== Segment start ==
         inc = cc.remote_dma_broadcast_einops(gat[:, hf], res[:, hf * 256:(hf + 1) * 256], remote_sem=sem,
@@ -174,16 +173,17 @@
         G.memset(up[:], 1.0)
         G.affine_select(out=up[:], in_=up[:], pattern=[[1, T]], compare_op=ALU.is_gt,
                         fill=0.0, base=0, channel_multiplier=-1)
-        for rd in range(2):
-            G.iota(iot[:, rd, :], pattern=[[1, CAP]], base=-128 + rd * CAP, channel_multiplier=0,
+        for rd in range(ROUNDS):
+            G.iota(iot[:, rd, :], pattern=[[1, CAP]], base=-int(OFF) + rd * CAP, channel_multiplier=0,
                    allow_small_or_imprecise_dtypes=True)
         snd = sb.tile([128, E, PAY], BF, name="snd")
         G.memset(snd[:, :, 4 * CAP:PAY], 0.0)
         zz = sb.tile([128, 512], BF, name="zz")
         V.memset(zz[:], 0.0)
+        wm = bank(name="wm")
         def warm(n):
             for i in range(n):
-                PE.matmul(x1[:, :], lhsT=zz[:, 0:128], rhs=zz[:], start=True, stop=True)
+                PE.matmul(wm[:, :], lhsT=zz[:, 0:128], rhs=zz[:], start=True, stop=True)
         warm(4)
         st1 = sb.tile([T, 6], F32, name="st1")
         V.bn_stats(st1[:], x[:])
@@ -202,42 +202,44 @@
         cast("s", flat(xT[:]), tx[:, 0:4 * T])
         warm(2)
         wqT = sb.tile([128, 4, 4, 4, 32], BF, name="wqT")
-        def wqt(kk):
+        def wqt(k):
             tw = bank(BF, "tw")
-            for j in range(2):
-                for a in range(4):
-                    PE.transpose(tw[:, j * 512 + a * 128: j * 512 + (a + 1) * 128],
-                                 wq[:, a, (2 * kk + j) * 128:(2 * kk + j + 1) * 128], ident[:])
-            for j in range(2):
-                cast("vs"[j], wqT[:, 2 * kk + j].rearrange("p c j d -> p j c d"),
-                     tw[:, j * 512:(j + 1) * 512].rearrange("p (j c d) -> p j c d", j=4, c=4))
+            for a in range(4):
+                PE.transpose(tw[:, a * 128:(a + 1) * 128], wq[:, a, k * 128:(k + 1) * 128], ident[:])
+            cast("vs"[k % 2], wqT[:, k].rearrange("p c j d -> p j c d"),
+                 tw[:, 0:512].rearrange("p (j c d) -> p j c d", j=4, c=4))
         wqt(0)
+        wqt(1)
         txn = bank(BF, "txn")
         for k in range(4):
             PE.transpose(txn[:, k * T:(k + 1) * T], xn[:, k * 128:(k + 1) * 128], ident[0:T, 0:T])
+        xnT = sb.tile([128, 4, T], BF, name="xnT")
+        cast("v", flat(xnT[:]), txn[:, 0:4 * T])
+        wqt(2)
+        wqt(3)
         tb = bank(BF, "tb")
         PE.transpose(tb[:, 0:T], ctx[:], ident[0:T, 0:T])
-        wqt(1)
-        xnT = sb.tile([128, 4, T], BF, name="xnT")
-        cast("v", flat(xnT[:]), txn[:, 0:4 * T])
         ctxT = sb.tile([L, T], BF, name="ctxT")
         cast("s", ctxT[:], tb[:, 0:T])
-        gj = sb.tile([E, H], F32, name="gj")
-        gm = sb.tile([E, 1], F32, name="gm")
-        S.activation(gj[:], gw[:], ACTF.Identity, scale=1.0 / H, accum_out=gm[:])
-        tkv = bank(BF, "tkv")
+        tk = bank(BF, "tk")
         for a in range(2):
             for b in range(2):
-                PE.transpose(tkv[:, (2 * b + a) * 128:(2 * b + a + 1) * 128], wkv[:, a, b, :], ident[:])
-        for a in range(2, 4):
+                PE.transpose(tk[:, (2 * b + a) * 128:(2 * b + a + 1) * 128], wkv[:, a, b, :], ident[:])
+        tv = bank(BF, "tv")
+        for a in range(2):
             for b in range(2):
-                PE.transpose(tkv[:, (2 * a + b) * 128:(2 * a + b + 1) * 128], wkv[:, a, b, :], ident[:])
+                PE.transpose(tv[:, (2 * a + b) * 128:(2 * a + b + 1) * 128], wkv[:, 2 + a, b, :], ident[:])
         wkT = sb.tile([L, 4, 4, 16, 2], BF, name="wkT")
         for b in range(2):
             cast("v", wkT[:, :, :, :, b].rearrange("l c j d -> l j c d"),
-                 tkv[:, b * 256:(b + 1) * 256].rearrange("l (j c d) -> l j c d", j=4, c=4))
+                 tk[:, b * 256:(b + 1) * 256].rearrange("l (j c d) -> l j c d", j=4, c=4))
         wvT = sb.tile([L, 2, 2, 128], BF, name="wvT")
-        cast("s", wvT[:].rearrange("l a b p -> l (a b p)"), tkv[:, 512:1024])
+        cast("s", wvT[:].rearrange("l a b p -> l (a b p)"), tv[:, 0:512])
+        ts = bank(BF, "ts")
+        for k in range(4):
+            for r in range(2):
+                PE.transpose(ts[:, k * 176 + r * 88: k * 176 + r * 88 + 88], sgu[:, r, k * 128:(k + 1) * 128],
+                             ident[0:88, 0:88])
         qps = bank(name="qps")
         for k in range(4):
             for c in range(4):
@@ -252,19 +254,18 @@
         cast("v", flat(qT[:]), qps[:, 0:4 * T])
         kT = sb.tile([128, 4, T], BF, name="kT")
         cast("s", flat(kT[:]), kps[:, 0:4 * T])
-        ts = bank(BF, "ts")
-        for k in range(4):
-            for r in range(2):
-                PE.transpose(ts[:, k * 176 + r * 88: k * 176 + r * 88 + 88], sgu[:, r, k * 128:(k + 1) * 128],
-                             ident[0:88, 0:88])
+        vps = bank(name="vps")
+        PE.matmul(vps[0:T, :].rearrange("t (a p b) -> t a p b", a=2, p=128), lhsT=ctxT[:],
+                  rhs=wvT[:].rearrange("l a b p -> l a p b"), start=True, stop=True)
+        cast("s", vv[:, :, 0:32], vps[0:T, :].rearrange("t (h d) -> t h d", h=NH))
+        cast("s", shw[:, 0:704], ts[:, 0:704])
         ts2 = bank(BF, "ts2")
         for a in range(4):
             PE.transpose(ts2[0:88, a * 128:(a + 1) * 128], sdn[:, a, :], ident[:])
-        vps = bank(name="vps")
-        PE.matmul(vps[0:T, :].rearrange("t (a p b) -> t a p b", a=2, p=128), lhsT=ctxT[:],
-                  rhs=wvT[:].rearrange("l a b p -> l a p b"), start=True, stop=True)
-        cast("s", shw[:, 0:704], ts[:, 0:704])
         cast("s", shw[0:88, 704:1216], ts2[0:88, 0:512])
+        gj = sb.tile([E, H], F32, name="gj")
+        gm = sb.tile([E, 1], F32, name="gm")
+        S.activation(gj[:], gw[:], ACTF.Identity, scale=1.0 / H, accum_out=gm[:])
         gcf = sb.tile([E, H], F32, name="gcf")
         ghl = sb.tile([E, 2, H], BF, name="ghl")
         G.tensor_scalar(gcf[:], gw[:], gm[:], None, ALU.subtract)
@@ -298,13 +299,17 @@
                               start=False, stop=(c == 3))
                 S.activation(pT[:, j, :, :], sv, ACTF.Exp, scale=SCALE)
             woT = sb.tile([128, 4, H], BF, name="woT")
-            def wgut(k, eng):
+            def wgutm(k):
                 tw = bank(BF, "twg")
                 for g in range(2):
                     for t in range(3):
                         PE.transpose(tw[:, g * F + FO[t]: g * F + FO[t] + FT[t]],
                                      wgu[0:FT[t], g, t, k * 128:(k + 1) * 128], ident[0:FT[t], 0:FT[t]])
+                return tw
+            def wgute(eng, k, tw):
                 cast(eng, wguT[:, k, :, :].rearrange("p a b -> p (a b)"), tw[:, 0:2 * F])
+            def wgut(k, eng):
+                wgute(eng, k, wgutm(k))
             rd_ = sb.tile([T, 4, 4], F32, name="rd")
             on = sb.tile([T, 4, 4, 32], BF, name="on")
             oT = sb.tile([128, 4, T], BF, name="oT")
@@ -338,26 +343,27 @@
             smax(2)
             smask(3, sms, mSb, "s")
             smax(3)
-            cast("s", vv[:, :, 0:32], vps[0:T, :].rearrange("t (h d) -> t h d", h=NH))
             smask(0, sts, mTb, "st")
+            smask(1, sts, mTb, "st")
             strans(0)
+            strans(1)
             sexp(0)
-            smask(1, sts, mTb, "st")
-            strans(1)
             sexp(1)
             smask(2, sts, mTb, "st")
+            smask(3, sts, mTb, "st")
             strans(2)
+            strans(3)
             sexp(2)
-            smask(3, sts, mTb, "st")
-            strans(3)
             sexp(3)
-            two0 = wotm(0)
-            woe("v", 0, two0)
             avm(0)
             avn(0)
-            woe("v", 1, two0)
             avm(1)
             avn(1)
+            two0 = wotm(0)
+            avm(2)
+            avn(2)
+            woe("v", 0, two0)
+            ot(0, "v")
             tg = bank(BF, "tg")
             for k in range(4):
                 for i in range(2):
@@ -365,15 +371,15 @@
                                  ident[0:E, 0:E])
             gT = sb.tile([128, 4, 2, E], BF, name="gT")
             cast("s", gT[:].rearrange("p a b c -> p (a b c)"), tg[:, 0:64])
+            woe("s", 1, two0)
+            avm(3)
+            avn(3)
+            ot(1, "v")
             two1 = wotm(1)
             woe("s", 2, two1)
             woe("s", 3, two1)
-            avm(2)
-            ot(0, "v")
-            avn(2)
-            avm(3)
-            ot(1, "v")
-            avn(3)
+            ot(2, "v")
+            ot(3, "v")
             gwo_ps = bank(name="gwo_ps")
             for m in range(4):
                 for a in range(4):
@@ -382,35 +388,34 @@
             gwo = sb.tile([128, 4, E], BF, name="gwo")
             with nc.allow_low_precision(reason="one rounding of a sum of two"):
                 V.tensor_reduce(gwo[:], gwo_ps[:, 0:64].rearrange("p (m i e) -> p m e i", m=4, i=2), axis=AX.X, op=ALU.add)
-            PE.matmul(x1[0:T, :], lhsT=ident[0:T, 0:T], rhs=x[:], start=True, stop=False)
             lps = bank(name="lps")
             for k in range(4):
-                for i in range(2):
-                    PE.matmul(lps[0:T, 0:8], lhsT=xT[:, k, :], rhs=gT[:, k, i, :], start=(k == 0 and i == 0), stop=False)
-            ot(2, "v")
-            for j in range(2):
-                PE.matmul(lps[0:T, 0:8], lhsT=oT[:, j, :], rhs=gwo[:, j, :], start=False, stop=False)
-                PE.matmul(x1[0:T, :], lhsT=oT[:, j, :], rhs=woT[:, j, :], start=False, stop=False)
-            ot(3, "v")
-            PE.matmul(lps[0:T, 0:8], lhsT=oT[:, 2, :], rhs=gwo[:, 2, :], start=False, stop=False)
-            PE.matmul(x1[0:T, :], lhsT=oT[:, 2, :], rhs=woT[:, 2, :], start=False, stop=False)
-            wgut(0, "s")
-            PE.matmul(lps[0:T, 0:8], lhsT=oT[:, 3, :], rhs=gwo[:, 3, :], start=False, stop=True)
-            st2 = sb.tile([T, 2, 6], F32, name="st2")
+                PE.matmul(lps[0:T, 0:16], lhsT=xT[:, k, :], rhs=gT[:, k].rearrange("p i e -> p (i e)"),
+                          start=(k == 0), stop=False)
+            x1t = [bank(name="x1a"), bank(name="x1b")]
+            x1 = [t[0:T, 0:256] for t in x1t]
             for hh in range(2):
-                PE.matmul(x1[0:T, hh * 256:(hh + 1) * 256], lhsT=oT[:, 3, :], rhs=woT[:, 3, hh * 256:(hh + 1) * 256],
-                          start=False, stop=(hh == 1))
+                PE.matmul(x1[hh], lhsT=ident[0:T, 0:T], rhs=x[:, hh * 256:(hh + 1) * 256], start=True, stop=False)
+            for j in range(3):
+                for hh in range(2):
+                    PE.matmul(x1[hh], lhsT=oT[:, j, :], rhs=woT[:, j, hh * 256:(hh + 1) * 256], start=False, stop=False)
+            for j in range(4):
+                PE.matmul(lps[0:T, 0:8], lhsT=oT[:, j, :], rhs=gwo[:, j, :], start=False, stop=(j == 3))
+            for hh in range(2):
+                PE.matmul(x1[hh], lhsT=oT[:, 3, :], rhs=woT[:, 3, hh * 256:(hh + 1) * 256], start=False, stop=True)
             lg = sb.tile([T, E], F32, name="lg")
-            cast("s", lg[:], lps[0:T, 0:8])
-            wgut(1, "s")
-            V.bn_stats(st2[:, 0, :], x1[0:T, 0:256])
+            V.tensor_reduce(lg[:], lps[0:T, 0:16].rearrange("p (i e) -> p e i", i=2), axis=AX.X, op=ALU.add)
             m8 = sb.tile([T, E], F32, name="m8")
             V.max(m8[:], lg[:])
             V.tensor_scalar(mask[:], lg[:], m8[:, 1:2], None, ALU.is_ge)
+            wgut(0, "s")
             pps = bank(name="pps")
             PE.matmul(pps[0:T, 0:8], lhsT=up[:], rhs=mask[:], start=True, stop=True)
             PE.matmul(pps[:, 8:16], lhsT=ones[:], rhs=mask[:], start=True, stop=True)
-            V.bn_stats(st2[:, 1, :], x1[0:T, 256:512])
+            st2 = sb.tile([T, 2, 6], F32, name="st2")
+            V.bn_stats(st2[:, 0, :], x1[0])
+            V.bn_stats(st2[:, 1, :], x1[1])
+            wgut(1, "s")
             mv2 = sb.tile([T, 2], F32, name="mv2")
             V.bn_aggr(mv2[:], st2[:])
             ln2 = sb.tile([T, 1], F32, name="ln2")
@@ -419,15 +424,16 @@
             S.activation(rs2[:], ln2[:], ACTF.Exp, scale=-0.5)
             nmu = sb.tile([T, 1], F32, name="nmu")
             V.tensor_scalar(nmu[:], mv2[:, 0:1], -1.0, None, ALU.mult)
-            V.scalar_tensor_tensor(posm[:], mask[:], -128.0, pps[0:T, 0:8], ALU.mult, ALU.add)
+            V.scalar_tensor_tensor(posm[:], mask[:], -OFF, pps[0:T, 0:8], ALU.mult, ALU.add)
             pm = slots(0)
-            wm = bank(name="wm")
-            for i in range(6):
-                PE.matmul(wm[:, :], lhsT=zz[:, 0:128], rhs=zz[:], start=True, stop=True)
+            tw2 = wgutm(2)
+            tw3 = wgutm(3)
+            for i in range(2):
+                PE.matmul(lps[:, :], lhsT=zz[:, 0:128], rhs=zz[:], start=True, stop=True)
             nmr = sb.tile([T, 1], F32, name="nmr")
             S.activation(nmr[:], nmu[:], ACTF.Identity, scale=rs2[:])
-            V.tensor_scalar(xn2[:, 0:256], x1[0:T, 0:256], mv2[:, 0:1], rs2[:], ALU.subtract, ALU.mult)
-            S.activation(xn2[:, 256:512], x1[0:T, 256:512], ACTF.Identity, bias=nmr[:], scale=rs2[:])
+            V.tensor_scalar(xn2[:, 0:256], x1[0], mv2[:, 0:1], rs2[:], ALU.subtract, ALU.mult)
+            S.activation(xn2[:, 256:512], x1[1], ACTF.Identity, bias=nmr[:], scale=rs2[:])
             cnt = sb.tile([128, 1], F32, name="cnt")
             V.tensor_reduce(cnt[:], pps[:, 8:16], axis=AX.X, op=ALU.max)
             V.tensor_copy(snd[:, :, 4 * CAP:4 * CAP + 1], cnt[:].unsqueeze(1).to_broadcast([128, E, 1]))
== Segment end ==
- **WHAT TO DO**
Copy out the lines of the records above in which the string "None" appears.

- **EXERCISE RESPONSE**
         G.tensor_scalar(gcf[:], gw[:], gm[:], None, ALU.subtract)
             V.tensor_scalar(mask[:], lg[:], m8[:, 1:2], None, ALU.is_ge)
             V.tensor_scalar(nmu[:], mv2[:, 0:1], -1.0, None, ALU.mult)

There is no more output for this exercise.